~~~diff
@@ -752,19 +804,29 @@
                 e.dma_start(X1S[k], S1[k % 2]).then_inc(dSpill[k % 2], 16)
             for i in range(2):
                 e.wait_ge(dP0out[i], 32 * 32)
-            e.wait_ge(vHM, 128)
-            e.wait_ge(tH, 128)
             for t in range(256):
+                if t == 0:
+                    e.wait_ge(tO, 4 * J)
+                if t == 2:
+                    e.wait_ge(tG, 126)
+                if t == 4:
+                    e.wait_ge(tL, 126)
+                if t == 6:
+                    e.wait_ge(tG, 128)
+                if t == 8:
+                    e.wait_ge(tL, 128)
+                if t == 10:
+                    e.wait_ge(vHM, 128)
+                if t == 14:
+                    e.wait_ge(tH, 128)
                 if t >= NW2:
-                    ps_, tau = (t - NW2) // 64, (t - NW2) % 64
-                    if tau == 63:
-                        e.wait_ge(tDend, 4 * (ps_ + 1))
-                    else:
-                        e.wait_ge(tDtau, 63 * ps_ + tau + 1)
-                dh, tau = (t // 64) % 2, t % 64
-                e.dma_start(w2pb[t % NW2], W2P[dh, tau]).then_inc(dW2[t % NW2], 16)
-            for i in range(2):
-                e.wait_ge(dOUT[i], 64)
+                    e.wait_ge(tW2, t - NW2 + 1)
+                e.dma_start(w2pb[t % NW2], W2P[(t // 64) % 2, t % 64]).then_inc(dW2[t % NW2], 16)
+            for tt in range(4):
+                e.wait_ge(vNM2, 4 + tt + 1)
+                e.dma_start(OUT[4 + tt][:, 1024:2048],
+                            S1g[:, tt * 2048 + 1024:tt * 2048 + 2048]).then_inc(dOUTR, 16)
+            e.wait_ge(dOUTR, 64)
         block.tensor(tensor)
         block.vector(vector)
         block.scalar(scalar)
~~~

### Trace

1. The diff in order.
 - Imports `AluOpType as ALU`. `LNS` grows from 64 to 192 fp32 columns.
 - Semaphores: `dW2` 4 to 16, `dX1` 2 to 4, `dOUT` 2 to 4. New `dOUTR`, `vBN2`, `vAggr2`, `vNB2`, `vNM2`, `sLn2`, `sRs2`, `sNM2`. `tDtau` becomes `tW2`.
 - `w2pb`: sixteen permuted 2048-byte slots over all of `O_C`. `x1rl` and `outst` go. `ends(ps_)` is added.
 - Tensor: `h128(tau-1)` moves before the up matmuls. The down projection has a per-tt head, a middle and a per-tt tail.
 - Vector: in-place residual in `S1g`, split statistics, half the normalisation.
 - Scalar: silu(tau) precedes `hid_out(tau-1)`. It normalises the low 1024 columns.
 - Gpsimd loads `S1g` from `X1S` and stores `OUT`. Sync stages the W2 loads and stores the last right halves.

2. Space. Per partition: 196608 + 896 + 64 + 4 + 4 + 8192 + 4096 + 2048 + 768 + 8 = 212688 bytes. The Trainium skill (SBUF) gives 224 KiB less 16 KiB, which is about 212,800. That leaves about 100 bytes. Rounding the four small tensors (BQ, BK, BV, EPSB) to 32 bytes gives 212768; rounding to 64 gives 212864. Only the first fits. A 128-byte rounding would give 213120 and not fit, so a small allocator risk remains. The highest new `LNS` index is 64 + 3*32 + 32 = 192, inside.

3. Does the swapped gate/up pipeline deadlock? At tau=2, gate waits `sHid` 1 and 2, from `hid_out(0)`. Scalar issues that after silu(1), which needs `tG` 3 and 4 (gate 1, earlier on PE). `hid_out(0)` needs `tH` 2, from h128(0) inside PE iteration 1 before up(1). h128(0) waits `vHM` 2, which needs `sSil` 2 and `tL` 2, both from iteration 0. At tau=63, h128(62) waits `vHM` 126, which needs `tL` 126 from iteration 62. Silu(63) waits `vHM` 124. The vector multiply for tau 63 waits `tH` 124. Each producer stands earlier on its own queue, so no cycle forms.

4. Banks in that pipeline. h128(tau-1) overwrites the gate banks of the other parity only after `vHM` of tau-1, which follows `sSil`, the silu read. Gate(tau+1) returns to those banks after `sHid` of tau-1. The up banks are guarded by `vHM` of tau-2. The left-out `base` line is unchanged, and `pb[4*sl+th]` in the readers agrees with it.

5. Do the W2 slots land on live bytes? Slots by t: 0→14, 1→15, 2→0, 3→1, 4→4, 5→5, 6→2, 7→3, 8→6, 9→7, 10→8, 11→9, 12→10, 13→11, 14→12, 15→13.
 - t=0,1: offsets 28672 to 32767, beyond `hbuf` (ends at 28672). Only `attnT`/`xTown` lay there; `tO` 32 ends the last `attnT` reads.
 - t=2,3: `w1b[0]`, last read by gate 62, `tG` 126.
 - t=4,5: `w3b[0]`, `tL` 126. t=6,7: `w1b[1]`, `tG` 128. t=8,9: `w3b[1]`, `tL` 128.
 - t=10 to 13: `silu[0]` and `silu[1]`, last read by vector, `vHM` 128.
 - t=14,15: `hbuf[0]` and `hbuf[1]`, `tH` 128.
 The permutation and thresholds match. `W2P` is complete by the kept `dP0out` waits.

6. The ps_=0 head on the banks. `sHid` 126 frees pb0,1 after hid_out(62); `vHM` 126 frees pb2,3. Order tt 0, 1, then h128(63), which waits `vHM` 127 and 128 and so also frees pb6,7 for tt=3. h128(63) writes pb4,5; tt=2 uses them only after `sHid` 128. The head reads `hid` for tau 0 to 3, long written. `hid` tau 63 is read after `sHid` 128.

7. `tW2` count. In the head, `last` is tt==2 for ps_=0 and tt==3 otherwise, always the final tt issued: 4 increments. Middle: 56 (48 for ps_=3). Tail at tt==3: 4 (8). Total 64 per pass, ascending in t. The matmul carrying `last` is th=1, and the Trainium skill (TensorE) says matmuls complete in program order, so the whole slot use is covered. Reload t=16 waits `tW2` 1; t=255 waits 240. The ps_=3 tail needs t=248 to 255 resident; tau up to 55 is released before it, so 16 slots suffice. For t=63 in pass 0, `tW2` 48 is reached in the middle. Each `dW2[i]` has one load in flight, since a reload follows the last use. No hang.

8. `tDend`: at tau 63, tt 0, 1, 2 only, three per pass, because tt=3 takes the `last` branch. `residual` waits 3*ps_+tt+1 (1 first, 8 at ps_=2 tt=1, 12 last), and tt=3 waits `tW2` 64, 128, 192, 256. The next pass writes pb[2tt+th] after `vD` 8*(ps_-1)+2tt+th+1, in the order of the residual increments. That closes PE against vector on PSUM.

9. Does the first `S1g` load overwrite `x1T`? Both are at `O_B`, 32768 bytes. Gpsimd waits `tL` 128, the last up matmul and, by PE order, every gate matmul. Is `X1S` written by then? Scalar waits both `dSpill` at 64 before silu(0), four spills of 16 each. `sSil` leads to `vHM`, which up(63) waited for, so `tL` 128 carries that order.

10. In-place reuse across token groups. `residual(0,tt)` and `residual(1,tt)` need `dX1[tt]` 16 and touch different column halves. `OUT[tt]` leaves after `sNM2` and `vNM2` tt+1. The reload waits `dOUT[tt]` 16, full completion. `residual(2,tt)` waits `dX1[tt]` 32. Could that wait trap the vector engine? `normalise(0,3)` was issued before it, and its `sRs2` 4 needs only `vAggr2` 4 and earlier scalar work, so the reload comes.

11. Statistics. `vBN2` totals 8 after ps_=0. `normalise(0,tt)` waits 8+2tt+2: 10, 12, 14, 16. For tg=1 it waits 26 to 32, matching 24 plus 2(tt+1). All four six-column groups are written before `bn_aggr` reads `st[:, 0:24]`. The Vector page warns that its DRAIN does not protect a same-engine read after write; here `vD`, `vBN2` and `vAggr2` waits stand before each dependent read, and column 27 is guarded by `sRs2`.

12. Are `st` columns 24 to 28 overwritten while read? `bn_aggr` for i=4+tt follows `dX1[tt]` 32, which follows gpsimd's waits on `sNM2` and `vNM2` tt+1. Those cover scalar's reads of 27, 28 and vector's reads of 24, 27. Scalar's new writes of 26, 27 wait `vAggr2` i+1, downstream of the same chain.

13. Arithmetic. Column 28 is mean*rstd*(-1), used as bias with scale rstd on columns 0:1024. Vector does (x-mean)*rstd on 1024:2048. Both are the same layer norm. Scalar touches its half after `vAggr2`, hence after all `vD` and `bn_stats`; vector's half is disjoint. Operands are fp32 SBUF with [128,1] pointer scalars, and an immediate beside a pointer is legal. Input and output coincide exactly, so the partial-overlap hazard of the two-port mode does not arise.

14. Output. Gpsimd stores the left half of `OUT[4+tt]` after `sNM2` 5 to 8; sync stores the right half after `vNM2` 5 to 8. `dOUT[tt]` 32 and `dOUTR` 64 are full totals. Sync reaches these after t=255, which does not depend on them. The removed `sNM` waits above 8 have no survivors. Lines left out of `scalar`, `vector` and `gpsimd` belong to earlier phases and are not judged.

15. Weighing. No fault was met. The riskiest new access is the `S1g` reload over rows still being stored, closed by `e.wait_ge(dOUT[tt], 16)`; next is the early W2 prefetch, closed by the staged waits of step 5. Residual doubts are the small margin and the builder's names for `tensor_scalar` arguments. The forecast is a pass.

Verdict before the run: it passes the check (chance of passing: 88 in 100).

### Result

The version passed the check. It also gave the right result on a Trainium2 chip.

==

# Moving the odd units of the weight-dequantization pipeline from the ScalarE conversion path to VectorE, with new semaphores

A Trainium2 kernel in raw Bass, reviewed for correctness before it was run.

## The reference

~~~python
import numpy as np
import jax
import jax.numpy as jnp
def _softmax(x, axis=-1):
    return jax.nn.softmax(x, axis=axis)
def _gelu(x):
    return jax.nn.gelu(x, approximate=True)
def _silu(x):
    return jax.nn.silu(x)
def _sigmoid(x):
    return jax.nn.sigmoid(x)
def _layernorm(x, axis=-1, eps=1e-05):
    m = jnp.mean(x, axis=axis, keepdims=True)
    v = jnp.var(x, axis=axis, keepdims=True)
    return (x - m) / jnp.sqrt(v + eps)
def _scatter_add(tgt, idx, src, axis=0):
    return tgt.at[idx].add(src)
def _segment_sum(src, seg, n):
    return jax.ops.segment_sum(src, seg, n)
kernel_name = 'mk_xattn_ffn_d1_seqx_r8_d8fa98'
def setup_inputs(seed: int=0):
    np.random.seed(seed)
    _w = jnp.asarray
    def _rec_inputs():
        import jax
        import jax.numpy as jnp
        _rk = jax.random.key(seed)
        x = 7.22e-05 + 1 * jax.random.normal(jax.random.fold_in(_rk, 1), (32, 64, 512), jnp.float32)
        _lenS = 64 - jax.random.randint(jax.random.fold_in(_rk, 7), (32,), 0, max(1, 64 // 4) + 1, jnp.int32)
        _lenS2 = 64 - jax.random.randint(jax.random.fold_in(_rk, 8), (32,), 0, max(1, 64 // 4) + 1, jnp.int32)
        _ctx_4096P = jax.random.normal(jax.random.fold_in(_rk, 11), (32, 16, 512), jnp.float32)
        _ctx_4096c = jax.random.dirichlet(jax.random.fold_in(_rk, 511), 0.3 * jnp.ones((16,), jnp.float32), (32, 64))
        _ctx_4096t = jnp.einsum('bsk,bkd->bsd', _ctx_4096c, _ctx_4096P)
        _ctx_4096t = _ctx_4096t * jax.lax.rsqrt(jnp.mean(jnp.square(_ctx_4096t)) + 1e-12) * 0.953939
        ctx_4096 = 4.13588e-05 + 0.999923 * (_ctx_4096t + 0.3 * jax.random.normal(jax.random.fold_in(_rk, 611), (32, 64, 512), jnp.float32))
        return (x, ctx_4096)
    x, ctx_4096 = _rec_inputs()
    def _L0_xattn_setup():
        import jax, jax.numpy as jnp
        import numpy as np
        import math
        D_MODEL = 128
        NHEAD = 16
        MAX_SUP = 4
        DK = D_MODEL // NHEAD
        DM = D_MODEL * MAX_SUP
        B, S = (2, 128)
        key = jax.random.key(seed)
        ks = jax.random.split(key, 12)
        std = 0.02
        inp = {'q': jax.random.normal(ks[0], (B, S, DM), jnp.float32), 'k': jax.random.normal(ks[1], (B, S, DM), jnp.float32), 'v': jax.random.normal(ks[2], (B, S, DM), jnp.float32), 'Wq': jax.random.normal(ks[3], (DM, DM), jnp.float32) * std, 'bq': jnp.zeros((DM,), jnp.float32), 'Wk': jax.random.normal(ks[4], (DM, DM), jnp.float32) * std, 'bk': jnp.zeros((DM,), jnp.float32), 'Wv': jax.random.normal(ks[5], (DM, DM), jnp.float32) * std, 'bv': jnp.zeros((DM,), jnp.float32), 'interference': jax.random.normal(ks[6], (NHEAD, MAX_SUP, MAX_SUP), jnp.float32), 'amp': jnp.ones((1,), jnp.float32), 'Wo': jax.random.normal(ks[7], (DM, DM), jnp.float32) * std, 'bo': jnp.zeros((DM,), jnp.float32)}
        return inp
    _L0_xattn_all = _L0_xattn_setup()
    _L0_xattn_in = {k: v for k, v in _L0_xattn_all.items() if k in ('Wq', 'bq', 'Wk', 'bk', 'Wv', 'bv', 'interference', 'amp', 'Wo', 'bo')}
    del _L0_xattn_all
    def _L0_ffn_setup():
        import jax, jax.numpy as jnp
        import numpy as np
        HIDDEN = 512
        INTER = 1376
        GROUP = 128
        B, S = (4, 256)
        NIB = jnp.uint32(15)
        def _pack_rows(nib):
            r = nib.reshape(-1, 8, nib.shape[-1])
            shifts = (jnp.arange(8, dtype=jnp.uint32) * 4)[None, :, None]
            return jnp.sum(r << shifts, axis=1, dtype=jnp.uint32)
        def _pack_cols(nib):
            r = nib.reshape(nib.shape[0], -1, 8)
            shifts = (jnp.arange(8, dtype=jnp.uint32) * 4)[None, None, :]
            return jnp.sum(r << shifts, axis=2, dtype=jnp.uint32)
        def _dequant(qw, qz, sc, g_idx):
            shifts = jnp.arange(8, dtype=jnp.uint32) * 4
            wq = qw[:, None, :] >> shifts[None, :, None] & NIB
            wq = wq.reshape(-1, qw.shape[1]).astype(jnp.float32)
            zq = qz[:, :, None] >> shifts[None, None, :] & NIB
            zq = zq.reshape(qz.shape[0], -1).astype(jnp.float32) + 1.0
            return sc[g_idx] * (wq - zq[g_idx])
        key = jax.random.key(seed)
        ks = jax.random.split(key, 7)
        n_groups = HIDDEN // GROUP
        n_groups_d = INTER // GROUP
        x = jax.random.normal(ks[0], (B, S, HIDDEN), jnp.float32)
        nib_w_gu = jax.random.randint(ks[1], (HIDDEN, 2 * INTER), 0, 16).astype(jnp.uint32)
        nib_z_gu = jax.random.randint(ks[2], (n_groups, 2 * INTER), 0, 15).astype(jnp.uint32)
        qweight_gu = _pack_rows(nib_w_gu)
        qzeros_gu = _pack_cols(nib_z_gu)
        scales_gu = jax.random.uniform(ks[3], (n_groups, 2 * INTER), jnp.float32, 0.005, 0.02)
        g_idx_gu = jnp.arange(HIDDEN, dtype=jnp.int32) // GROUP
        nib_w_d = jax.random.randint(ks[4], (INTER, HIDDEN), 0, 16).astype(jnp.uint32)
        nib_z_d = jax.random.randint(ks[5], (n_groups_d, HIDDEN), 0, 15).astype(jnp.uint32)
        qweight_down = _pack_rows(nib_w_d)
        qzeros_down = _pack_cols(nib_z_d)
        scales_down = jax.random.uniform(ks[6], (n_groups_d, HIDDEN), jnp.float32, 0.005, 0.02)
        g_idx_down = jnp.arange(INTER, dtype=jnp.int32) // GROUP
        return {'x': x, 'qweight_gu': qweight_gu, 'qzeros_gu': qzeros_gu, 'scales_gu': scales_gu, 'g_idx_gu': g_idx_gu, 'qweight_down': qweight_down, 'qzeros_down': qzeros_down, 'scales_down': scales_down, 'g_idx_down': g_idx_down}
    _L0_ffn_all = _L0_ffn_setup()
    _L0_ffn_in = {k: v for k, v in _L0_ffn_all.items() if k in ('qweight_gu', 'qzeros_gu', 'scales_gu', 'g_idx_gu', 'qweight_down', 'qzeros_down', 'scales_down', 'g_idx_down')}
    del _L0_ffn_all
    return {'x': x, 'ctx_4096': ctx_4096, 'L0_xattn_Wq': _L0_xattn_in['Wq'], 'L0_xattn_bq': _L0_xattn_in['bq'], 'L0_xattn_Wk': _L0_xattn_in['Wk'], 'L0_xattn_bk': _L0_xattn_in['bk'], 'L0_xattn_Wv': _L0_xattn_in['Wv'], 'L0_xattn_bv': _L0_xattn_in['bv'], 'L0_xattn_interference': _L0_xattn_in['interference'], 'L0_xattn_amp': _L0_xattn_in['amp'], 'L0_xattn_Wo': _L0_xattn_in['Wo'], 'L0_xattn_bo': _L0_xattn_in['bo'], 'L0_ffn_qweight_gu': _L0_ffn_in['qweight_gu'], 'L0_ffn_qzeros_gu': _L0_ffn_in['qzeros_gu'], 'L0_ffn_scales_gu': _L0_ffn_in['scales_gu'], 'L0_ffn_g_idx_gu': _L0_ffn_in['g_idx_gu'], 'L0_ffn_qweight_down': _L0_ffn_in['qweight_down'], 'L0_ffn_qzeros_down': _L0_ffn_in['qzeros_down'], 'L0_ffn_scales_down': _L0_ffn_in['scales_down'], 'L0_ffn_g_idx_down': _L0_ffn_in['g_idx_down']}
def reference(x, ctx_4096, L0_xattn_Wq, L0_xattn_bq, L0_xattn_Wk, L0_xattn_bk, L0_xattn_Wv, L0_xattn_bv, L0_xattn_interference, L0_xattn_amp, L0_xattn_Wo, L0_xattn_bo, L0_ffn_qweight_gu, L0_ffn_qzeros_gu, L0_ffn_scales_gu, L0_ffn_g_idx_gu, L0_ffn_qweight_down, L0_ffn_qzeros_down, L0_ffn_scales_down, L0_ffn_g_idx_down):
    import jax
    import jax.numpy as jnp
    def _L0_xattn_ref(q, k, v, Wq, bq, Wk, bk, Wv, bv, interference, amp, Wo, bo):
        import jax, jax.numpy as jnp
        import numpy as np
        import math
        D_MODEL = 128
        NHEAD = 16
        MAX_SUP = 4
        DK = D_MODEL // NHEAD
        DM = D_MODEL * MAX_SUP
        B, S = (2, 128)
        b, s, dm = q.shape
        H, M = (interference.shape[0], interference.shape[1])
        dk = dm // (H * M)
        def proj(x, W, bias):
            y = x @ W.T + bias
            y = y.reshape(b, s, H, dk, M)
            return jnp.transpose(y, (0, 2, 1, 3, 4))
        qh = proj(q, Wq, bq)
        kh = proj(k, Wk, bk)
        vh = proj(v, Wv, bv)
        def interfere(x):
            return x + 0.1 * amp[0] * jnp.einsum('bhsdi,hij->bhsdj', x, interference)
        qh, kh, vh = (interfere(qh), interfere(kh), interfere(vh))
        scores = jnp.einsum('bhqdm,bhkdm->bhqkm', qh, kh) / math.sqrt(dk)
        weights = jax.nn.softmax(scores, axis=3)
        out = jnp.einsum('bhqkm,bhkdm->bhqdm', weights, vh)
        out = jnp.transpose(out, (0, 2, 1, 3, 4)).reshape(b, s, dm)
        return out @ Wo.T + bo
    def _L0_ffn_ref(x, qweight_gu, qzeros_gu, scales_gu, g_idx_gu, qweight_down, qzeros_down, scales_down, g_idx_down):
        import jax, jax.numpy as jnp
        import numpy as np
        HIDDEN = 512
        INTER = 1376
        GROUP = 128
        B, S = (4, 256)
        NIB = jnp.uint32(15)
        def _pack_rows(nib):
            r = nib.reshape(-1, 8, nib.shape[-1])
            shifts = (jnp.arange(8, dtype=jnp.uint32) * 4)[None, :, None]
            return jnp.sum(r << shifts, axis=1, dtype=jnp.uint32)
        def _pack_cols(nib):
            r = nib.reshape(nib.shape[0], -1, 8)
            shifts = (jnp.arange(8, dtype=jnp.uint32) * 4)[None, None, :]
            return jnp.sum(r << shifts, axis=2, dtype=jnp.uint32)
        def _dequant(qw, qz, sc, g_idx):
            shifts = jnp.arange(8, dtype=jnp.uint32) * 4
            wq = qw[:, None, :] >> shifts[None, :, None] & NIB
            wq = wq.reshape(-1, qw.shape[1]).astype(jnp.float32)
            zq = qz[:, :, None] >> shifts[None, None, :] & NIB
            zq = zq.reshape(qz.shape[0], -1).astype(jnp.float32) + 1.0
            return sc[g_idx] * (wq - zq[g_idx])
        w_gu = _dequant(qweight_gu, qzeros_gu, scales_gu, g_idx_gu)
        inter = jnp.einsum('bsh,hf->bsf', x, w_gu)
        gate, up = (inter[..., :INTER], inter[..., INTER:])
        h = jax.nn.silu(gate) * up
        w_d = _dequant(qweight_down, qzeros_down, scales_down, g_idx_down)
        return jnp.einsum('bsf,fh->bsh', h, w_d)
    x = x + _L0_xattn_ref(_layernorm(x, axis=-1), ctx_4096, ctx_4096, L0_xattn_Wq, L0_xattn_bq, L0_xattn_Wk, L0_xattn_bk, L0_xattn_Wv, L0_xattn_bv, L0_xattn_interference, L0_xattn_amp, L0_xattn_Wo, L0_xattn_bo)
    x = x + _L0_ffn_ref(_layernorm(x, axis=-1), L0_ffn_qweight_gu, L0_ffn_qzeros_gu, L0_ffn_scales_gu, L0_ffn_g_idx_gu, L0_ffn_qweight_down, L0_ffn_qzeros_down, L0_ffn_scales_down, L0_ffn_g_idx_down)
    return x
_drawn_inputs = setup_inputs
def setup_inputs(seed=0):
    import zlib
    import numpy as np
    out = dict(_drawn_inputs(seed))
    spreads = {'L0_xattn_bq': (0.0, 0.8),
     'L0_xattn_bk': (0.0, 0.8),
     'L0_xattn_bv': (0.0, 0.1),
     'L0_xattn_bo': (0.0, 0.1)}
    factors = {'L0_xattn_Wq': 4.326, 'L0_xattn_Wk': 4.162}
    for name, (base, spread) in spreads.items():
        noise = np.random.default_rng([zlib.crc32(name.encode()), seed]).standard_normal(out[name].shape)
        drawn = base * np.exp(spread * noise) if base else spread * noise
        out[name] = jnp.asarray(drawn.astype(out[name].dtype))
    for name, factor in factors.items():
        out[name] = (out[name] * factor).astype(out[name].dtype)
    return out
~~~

▸ Problem to solve
In the listing above, find the line with "192 fp32 columns." and the line with "2. Space. Per", then reproduce both and every line between them exactly.

▸ Problem solution
 - Imports `AluOpType as ALU`. `LNS` grows from 64 to 192 fp32 columns.
 - Semaphores: `dW2` 4 to 16, `dX1` 2 to 4, `dOUT` 2 to 4. New `dOUTR`, `vBN2`, `vAggr2`, `vNB2`, `vNM2`, `sLn2`, `sRs2`, `sNM2`. `tDtau` becomes `tW2`.
 - `w2pb`: sixteen permuted 2048-byte slots over all of `O_C`. `x1rl` and `outst` go. `ends(ps_)` is added.
 - Tensor: `h128(tau-1)` moves before the up matmuls. The down projection has a per-tt head, a middle and a per-tt tail.
 - Vector: in-place residual in `S1g`, split statistics, half the normalisation.
 - Scalar: silu(tau) precedes `hid_out(tau-1)`. It normalises the low 1024 columns.
 - Gpsimd loads `S1g` from `X1S` and stores `OUT`. Sync stages the W2 loads and stores the last right halves.

2. Space. Per partition: 196608 + 896 + 64 + 4 + 4 + 8192 + 4096 + 2048 + 768 + 8 = 212688 bytes. The Trainium skill (SBUF) gives 224 KiB less 16 KiB, which is about 212,800. That leaves about 100 bytes. Rounding the four small tensors (BQ, BK, BV, EPSB) to 32 bytes gives 212768; rounding to 64 gives 212864. Only the first fits. A 128-byte rounding would give 213120 and not fit, so a small allocator risk remains. The highest new `LNS` index is 64 + 3*32 + 32 = 192, inside.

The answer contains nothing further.